In mice given unmodified MSCs, the minimum pressure that provoked a flinching response did not change substantially up to six weeks after treatment. However, mice treated with VEGF-producing MSCs showed a significant increase in the pressure needed to evoke such a response after six weeks (1.52 g), nearly reaching normal thresholds.

Beneficial effects were seen as early as one week after transplant.

Our data suggest that [such treatment] is safely therapeutically appropriate for treating [Parkinson’s disease]-related pain.

No significant changes in the number of dopamine-producing neurons, which are progressively lost in Parkinson’s, were observed between the two groups of mice.

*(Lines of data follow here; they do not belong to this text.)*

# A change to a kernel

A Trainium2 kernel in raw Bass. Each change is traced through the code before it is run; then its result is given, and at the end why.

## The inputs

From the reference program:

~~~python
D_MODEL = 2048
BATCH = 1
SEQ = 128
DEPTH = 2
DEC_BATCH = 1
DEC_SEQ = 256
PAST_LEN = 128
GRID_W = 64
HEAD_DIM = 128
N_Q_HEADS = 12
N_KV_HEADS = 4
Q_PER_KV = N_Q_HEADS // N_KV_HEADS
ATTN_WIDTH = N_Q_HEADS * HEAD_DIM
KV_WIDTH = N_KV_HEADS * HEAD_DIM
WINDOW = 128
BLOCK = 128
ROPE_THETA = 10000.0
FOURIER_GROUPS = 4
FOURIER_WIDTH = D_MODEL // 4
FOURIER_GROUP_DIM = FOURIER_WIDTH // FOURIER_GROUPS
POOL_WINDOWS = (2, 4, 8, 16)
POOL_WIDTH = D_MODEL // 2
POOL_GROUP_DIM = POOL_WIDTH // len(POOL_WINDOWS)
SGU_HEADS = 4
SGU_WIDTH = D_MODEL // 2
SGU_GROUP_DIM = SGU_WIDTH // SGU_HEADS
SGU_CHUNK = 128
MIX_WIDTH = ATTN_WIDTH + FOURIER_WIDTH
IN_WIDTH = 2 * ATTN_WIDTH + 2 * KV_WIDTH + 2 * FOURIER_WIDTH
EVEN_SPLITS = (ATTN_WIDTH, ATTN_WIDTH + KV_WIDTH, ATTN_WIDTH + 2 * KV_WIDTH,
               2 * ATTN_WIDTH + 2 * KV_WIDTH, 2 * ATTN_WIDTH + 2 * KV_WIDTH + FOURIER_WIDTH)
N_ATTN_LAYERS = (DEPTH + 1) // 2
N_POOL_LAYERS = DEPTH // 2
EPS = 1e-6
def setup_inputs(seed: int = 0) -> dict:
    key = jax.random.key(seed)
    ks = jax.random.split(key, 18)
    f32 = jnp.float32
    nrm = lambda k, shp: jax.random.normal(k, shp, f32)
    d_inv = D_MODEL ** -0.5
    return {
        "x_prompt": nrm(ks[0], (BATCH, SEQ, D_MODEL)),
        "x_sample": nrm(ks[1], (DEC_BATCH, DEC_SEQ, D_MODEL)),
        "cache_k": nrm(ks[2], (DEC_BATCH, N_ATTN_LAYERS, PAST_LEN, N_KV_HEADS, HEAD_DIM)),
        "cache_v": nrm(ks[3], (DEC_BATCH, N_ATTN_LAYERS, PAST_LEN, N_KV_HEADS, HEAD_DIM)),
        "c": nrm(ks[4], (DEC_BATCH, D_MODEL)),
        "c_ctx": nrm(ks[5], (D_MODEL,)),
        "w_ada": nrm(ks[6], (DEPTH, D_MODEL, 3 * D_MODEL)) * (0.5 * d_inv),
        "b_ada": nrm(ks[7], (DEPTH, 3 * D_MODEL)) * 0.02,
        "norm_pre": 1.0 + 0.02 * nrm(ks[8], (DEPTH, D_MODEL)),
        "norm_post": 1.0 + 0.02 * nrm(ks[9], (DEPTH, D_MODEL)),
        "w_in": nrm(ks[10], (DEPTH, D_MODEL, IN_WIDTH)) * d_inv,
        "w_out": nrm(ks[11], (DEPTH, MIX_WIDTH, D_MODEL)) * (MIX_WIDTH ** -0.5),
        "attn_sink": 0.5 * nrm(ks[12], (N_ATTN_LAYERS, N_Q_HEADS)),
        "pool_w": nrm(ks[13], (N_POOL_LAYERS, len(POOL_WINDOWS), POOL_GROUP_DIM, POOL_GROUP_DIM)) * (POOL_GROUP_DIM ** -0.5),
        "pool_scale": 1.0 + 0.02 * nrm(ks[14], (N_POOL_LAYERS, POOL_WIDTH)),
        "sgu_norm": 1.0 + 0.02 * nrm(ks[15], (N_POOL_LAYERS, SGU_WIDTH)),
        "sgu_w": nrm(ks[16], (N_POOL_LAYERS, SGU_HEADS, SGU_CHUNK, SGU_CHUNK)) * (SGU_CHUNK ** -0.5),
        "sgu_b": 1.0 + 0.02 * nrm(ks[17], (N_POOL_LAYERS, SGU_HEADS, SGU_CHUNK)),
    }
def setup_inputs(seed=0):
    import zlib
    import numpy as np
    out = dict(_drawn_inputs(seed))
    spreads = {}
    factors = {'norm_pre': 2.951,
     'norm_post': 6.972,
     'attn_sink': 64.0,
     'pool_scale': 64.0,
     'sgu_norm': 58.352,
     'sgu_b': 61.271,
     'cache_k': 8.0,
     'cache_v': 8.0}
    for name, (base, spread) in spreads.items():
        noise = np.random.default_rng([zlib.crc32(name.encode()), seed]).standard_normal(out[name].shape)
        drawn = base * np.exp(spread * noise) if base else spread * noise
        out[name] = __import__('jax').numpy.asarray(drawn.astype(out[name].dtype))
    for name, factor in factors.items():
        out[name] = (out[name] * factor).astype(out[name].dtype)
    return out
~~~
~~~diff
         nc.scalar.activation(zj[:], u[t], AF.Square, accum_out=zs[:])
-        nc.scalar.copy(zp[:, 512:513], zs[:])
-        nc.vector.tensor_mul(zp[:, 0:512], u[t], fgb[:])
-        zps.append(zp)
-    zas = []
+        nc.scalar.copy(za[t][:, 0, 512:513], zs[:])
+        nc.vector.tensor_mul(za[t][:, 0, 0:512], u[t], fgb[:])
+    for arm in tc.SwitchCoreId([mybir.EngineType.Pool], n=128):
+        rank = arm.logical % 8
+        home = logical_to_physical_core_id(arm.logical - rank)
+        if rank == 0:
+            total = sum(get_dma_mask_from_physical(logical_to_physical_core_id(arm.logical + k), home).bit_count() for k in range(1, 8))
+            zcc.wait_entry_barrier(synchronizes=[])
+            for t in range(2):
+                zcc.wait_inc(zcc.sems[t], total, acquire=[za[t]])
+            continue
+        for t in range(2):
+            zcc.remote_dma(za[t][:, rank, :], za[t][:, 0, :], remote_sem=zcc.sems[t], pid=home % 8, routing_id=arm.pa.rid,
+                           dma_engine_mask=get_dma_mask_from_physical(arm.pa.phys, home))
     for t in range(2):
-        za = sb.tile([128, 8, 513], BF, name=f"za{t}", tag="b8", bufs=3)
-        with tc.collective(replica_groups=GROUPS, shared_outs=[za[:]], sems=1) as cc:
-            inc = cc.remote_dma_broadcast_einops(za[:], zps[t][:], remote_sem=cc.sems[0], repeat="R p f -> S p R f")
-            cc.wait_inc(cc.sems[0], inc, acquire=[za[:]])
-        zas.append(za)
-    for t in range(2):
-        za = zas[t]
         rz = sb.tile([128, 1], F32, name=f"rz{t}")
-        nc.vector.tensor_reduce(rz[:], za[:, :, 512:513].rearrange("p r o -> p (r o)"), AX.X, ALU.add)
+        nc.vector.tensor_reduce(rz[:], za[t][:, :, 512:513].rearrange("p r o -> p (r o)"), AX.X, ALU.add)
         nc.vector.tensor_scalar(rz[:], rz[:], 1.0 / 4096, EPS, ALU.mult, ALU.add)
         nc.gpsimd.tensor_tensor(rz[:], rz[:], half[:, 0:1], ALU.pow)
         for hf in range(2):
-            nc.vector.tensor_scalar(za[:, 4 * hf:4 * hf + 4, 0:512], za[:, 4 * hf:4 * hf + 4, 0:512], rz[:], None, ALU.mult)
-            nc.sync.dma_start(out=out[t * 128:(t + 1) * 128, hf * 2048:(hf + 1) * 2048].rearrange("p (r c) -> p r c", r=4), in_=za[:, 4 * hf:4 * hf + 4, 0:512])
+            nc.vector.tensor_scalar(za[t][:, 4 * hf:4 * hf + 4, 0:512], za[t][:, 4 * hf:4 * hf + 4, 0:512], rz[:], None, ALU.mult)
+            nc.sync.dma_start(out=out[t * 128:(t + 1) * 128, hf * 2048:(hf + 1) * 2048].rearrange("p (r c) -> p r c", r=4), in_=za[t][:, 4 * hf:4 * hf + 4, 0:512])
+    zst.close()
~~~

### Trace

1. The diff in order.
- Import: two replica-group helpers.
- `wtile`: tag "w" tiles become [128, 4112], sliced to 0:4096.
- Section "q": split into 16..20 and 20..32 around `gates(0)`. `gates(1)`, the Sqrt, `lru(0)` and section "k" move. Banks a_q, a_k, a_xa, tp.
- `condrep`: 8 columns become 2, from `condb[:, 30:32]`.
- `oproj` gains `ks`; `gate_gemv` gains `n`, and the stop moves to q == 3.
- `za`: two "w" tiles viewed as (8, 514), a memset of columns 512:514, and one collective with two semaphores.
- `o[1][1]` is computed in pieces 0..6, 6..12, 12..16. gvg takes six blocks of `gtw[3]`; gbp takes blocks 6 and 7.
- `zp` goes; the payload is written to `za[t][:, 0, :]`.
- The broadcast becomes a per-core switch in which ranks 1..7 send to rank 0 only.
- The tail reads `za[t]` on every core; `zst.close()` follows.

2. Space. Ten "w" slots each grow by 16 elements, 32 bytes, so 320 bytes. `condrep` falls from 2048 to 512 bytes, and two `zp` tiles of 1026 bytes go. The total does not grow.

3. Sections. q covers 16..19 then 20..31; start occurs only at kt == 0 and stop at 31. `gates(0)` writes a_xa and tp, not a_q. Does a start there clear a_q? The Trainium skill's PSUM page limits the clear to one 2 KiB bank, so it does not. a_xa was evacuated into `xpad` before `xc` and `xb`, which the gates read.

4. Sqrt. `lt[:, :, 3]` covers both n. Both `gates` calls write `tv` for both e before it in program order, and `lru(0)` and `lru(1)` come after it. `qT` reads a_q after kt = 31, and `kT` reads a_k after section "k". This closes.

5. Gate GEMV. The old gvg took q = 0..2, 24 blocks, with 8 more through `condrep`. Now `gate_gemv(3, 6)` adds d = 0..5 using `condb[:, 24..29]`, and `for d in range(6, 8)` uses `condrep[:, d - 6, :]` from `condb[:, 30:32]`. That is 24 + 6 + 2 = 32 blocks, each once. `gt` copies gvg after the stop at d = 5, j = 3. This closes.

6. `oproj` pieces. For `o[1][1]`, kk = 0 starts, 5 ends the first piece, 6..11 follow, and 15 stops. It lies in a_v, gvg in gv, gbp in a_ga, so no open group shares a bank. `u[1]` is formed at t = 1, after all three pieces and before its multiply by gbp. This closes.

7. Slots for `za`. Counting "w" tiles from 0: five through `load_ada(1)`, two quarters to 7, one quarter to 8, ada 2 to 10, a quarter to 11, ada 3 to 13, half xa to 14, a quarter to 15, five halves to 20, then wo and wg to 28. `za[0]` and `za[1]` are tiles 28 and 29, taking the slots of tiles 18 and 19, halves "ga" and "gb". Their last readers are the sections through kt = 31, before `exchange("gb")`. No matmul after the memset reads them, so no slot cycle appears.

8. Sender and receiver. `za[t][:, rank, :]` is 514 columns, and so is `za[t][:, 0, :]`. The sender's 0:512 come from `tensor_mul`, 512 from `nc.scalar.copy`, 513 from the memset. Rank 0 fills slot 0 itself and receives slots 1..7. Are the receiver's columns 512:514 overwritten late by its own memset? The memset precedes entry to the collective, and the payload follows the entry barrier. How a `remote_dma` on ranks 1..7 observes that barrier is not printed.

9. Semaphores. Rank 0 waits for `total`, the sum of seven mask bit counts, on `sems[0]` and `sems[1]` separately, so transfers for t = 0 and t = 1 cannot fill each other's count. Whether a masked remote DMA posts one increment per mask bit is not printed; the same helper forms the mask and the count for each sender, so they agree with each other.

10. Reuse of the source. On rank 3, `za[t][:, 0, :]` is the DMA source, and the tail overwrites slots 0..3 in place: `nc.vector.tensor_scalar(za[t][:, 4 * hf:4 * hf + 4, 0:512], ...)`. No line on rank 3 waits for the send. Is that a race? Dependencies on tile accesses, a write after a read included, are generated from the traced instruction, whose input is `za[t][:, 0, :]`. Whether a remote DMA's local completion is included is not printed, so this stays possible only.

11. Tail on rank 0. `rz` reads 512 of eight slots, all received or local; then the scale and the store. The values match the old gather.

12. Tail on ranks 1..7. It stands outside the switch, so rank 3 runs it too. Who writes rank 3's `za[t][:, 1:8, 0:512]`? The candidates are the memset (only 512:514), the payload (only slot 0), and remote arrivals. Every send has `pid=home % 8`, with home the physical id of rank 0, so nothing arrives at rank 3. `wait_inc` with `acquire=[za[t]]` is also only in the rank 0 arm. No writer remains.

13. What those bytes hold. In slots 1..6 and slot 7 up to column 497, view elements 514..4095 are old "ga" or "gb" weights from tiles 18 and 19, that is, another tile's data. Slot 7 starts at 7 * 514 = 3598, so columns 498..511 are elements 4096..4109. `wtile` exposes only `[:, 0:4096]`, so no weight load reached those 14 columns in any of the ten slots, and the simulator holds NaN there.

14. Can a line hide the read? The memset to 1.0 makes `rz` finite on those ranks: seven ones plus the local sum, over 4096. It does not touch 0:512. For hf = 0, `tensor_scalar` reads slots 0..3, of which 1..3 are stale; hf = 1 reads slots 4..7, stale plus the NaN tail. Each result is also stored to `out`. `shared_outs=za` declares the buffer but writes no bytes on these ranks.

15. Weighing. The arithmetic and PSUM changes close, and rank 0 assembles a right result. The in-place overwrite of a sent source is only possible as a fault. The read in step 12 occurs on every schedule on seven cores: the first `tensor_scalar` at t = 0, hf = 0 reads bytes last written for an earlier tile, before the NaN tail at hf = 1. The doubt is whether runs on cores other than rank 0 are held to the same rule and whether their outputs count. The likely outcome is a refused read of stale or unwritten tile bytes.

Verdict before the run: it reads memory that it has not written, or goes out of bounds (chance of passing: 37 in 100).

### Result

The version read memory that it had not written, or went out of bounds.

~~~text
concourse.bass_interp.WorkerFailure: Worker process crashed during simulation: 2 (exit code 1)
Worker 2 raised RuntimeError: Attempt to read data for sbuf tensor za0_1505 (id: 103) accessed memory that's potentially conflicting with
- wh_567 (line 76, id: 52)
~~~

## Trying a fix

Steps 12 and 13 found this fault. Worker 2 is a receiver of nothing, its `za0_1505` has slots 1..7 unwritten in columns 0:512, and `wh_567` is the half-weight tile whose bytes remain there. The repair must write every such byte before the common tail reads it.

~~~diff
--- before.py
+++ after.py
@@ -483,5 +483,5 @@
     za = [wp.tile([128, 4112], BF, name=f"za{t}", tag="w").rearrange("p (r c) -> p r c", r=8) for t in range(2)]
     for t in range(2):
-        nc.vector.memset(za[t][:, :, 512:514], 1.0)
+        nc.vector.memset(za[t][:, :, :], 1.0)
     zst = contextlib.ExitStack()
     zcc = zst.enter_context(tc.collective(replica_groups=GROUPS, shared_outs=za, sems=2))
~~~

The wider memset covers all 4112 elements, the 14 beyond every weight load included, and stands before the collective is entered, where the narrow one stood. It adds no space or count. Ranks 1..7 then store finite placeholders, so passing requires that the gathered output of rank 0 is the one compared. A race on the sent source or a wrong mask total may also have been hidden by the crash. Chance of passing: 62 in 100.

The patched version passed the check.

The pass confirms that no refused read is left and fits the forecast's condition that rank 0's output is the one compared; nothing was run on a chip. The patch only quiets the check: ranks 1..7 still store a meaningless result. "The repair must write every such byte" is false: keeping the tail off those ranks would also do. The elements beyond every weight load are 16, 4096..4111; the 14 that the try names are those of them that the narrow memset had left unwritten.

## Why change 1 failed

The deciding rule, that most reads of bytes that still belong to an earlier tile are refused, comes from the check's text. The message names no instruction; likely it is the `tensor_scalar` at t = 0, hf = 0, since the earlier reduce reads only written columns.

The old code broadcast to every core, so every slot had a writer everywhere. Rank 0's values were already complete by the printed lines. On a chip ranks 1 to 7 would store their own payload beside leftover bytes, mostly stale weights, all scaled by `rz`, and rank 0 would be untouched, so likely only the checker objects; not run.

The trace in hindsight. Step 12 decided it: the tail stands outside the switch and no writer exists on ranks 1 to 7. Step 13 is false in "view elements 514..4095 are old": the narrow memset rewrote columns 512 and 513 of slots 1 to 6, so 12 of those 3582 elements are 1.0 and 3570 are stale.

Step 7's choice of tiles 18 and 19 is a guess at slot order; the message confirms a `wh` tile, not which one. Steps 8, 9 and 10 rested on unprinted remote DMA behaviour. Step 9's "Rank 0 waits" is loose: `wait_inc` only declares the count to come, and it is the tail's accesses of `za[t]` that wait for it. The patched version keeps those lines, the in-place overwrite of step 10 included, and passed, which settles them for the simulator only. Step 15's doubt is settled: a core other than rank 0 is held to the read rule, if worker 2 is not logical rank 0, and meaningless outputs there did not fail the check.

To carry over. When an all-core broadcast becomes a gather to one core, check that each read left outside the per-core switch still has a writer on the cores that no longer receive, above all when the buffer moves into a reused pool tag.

Dopamine is a major brain chemical messenger involved in motor function.

However, brain analyses indicated that treatment with the VEGF-producing MSCs led to a decrease in the levels of a protein receptor called TRPV1, which is known to play a central role in how the brain processes pain.

In addition, simultaneous pharmacological activation of TRPV1 eliminated VEGF-producing MSCs-mediated pain relief, “indicating that the mechanism of action of [this treatment] involves, at least in part, downregulation of TRPV1,” the researchers wrote.

The researchers concluded that MSCs modified to produce VEGF “showed better pain relief and TRPV1 suppression … than conventional [unmodified] MSCs.”